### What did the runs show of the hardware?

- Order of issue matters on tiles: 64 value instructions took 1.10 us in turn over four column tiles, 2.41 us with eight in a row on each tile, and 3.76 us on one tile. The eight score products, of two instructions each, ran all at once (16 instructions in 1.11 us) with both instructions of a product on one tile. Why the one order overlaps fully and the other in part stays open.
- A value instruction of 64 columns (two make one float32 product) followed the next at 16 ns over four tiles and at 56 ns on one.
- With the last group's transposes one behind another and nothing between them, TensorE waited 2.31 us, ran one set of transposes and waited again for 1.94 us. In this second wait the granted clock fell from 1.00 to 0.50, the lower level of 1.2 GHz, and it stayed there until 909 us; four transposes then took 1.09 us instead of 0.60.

========

Exercise objective: Please go through the data above and copy every line that has the word "value".

Answer section:
- Order of issue matters on tiles: 64 value instructions took 1.10 us in turn over four column tiles, 2.41 us with eight in a row on each tile, and 3.76 us on one tile. The eight score products, of two instructions each, ran all at once (16 instructions in 1.11 us) with both instructions of a product on one tile. Why the one order overlaps fully and the other in part stays open.
- A value instruction of 64 columns (two make one float32 product) followed the next at 16 ns over four tiles and at 56 ns on one.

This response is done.